Mode	Engine	`correction`	Correction source
CLAS	PPP-RTK	`qzs-clas`	QZSS L6D (IS-QZSS-L6-003)
MADOCA	PPP	`qzs-madoca`	QZSS L6E (MADOCA-PPP)
RTK	Kinematic RTK	`none`	Rover + base station RINEX
single	SPP (single-point)	`none`	Broadcast ephemeris only (`base.nav`)

Note: This benchmark is intentionally excluded from the regular CTest suite because it requires large external datasets. Run it on demand.

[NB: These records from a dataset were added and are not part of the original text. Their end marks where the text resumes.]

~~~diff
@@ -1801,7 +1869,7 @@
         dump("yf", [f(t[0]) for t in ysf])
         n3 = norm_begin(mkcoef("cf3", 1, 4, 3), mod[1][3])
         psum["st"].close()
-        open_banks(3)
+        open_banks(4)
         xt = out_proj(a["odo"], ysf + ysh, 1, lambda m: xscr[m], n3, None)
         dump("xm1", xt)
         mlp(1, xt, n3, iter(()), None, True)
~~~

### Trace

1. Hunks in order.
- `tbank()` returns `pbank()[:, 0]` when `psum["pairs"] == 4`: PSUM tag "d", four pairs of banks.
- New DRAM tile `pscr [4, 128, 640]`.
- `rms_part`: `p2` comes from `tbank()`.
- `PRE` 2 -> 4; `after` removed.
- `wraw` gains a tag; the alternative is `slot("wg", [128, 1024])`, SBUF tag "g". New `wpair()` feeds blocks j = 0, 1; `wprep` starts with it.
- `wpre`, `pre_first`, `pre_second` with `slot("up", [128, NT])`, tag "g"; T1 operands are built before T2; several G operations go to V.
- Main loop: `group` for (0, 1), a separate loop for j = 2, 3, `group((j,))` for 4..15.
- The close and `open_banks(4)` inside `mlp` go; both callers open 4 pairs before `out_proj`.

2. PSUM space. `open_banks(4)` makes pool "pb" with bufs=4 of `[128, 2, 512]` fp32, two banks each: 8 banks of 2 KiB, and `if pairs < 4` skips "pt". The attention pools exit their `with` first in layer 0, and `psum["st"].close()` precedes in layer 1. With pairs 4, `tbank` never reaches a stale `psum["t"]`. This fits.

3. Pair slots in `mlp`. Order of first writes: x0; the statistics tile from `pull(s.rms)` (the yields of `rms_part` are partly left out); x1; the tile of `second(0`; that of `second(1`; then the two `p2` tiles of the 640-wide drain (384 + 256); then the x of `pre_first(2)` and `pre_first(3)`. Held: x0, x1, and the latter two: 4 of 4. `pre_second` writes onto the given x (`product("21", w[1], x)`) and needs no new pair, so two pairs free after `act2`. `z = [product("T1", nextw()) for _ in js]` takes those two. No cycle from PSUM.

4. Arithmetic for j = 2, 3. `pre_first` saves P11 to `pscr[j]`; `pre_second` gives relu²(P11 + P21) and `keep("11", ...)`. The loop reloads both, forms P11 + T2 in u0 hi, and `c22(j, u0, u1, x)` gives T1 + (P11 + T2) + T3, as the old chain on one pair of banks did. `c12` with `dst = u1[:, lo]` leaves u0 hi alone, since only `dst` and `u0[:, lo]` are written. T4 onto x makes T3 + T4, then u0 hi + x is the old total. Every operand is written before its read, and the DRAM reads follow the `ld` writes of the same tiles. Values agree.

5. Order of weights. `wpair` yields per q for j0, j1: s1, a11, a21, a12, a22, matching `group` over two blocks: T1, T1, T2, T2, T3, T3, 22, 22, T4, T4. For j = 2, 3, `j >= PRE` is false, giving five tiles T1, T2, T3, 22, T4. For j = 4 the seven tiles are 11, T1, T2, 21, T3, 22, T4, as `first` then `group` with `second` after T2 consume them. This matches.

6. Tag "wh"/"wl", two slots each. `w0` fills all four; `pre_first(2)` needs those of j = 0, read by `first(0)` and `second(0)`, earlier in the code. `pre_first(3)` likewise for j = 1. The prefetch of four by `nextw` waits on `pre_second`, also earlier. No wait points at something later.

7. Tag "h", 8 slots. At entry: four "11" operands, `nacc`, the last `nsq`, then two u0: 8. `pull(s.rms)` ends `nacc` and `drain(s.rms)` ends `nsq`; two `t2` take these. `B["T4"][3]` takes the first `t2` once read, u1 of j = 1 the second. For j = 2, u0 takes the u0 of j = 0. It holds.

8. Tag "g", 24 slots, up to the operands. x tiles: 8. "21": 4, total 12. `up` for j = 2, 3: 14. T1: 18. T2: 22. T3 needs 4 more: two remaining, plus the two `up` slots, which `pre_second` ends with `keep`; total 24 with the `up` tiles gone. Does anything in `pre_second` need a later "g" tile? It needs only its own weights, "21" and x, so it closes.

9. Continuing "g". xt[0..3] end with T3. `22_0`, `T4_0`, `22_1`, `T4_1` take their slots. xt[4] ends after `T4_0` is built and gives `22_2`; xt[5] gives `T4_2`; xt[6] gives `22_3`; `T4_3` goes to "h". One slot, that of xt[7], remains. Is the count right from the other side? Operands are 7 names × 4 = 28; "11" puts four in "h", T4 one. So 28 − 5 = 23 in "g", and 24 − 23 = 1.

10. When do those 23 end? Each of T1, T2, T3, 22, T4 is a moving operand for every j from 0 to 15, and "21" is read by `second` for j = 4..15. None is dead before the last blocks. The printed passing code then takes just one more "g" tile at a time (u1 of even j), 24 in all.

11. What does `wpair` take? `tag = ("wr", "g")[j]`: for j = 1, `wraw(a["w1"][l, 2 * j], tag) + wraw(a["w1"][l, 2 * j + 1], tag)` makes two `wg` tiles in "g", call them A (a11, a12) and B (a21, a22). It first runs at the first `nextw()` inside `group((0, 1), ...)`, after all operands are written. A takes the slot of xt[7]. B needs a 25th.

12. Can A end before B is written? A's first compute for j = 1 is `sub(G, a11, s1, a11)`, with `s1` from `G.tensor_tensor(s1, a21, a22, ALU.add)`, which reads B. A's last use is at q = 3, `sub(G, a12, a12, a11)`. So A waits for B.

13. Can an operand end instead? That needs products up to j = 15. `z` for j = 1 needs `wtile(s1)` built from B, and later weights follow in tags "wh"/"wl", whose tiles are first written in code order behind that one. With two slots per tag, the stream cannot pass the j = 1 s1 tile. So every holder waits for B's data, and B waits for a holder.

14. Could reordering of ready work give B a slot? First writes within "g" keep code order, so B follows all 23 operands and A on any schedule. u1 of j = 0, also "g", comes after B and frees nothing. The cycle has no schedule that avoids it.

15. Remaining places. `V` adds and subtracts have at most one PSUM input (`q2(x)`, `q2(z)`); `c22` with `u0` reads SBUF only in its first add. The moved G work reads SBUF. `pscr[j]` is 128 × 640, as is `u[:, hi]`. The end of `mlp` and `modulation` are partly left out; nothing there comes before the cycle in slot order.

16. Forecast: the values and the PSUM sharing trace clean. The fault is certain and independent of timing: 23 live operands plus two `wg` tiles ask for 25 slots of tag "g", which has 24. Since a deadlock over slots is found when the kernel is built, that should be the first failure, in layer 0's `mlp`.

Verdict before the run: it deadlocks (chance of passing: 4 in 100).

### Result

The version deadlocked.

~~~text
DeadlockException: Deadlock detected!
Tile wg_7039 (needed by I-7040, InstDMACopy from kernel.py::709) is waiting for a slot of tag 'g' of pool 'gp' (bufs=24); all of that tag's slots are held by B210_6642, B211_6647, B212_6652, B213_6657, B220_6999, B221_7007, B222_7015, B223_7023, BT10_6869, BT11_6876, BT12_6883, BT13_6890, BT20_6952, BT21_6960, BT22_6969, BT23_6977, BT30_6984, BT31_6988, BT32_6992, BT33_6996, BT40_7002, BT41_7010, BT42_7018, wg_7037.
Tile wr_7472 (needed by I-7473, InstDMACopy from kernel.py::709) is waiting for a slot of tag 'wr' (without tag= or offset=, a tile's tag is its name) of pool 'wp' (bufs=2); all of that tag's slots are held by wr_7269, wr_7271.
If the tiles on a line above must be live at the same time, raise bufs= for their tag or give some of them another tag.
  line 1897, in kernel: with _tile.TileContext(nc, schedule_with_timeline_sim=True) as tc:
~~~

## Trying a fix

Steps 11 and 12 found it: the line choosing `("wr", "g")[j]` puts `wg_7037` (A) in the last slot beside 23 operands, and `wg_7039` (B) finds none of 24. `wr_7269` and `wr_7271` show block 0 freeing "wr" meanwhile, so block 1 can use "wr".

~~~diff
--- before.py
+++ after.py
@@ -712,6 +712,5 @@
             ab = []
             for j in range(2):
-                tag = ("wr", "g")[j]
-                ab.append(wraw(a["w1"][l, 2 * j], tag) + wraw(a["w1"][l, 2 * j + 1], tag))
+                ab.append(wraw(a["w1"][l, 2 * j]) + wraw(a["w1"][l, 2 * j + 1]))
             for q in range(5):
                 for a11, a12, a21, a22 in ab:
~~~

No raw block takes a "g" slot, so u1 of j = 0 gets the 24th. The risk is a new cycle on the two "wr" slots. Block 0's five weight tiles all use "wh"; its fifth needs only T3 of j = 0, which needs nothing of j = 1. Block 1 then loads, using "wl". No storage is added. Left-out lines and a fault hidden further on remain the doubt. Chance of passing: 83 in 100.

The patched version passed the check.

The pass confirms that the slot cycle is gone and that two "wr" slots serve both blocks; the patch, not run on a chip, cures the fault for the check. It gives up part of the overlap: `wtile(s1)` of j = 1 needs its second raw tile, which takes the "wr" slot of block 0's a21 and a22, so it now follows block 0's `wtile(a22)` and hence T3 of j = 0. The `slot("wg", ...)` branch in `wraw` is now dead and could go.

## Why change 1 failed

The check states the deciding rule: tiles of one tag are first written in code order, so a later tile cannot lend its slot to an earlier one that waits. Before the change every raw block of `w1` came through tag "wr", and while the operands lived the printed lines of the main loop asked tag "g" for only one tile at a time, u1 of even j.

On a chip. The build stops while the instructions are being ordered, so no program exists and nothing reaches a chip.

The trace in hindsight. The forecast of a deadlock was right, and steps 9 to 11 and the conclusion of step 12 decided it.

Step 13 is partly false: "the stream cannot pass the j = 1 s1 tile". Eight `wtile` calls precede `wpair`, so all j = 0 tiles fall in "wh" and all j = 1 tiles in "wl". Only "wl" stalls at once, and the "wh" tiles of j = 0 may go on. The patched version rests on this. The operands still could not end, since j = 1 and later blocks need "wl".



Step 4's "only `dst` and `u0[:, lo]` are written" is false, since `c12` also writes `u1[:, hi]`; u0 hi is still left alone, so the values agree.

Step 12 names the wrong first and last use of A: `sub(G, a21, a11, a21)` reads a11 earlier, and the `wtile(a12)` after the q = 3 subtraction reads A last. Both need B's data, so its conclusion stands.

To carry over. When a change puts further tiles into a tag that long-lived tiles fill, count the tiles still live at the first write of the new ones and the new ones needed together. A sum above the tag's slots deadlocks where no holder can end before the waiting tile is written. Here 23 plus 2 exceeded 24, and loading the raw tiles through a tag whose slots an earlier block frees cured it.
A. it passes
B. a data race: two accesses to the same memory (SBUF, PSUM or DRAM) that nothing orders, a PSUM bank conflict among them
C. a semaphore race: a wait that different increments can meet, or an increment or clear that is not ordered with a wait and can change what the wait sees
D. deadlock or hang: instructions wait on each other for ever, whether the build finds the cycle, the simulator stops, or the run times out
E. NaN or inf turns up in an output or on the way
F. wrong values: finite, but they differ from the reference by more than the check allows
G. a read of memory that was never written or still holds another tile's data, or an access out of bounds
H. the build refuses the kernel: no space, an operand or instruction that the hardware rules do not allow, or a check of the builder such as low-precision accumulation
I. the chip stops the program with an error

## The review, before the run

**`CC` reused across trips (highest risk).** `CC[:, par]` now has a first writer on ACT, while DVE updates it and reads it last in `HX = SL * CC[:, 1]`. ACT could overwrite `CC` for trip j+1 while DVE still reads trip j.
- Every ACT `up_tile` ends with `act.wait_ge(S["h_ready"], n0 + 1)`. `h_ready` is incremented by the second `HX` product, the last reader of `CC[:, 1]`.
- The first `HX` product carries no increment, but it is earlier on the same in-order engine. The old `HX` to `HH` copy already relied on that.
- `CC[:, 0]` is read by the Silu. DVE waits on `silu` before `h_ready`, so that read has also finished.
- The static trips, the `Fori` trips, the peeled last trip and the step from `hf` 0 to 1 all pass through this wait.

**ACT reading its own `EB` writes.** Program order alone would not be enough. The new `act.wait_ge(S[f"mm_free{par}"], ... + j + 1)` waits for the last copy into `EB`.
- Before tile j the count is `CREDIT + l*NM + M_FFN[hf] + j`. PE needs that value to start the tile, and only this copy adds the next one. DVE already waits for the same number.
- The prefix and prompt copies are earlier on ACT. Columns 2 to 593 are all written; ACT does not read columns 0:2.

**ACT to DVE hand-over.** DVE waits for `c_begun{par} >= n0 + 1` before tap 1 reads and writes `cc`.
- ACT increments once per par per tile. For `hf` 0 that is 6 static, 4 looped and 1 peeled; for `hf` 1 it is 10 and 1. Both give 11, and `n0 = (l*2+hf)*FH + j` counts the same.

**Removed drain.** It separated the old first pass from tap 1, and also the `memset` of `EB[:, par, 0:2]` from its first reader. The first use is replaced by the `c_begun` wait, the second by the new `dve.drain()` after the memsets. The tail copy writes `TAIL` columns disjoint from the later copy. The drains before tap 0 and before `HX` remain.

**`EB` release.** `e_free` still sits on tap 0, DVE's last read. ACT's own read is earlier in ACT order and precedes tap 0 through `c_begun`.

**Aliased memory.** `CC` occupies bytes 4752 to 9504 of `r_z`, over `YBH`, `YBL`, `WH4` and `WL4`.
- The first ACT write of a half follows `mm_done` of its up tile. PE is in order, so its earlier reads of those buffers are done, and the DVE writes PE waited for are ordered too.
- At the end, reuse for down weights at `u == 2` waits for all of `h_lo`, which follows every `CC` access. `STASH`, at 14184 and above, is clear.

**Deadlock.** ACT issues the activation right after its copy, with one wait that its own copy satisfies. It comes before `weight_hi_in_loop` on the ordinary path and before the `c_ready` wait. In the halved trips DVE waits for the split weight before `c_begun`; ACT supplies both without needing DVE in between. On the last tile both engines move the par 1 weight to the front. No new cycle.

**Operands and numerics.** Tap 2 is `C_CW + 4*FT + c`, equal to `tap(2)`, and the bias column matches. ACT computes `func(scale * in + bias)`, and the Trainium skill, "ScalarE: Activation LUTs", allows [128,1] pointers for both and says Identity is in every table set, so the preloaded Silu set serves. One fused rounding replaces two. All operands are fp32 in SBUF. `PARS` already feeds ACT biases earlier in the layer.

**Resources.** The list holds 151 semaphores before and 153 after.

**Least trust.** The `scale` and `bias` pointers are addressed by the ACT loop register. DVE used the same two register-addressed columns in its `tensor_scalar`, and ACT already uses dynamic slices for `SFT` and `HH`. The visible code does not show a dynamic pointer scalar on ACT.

Disclaimer: The configuration parameters used here have not been tuned or optimised for maximum accuracy. Results are provided for reference only and should not be taken as representative of the best achievable performance.

Dataset¶

Overview¶

Vehicle receiver: Septentrio mosaic-X5, 5 Hz, RINEX 3.04
Reference station: Trimble NetR9/Alloy, 1 Hz, RINEX 3.04
Ground truth: Applanix POS LV 220, provided as reference.csv

Run	City	Date	Duration
nagoya/run1	Nagoya	2024-08-03	~26 min
nagoya/run2	Nagoya	2024-07-20	~32 min
nagoya/run3	Nagoya	2024-08-03	~17 min
tokyo/run1	Tokyo	2024-07-23	~40 min
tokyo/run2	Tokyo	2024-07-23	~30 min
tokyo/run3	Tokyo	2024-07-23	~51 min

Manual Download¶

The PPC-Dataset (~200 MB) must be downloaded manually:

Visit the dataset page or use the direct SharePoint link provided by the PPC2024 organiser.
Download and unzip the archive.
Place the contents so that the layout matches:

Text Only

data/benchmark/
  nagoya/
    run1/
      rover.obs
      base.nav
      base.obs
      reference.csv
      ...
    run2/ ...
    run3/ ...
  tokyo/
    run1/ ...
    ...

The data/benchmark/ directory is listed in .gitignore and will not be committed.

reference.csv Format¶

Text Only

GPS TOW (s), GPS Week, Latitude (deg), Longitude (deg), Ellipsoid Height (m),
ECEF X (m), ECEF Y (m), ECEF Z (m), Roll (deg), Pitch (deg), Heading (deg),
East Velocity (m/s), North Velocity (m/s), Up Velocity (m/s)

Prerequisites¶

Build MRTKLIB (rnx2rtkp binary):

Bash

cmake --preset default
cmake --build build

Extract test data (ATX, ISB, ERP, etc. required by the CLAS conf):

Bash

cd build && ctest -R setup --output-on-failure

Install Python dependencies:

Bash

cd scripts && python -m venv .venv && source .venv/bin/activate
pip install numpy matplotlib

Quick Start¶

Step 1 — Download L6 correction data¶

Bash

cd scripts/benchmark
python download_l6.py --mode both

This downloads the CLAS L6D and MADOCA L6E files for all six runs into data/benchmark/l6/. Use --dry-run to preview the URLs without downloading.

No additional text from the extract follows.